Advanced Spectroscopic Portal Program: Background and Issues for Congress [September 03, 2009]   [open pdf - 197KB]

"The Domestic Nuclear Detection Office (DNDO) of the Department of Homeland Security (DHS) is charged with developing and procuring equipment to prevent a terrorist nuclear or radiological attack in the United States. At the forefront of DNDO's efforts are technologies currently deployed and under development whose purpose is to detect smuggled nuclear and radiological materials. These technologies include existing radiation portal monitors and nextgeneration replacements known as advanced spectroscopic portals (ASPs). Radiation portal monitors are used to detect radiation emitted from conveyances, such as trucks, entering the United States. Combined with additional equipment to identify the source of the emitted radiation, they provide for a detection and identification capability to locate smuggled nuclear and radiological materials. The ASPs currently under testing integrate these detection and identification steps into a single process. By doing this, DHS aims to reduce the impact of radiation screening on commerce while increasing its ability to detect illicit nuclear material. […]Laboratory and field tests of the ASPs, cost-benefit analyses, and other activities are under way to inform the Secretary's certification decision.
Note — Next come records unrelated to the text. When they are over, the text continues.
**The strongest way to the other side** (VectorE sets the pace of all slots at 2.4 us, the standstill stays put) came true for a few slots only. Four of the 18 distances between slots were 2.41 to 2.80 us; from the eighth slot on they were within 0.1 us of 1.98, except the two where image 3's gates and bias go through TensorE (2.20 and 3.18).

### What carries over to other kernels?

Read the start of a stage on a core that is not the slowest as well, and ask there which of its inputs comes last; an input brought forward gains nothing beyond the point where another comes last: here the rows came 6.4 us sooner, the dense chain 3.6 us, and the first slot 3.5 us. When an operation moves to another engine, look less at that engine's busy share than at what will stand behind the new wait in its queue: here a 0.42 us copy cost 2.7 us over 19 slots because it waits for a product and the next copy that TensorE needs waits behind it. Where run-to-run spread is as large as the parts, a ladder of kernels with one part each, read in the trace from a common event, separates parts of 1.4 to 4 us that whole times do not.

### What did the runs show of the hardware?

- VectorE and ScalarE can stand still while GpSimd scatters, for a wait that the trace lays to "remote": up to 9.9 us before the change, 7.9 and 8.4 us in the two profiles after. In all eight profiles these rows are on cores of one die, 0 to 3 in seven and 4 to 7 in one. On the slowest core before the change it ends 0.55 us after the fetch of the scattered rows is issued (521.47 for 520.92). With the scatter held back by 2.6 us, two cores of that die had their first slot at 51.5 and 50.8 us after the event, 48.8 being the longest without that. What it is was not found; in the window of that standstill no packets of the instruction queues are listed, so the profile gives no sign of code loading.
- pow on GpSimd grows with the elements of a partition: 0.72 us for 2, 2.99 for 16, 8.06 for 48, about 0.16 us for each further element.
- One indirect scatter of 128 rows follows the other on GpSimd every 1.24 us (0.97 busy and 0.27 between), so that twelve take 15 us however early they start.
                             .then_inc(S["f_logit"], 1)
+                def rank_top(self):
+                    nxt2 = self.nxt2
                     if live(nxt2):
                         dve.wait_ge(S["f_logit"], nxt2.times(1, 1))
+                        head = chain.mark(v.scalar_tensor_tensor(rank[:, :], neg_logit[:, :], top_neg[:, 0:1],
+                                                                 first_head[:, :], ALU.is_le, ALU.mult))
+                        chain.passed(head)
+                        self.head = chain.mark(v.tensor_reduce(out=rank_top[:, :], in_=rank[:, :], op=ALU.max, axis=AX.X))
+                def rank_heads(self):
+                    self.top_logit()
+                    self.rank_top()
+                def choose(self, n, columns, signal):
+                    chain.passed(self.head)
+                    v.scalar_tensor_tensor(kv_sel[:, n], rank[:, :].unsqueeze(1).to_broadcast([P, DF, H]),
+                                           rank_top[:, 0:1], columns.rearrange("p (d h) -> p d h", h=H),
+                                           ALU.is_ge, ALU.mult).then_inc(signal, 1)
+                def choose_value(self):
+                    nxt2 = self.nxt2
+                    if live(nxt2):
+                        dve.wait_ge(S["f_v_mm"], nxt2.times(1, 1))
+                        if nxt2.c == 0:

Among the issues Congress faces are whether to further define the expected performance of the ASP systems through additional legislation; how to assess whether the ASP systems are technologically ready to be deployed; how to weigh the potential economic and security benefits of ASP deployment against its financial cost; and whether the certification process developed by DHS to establish a 'significant increase in operational effectiveness' is well founded."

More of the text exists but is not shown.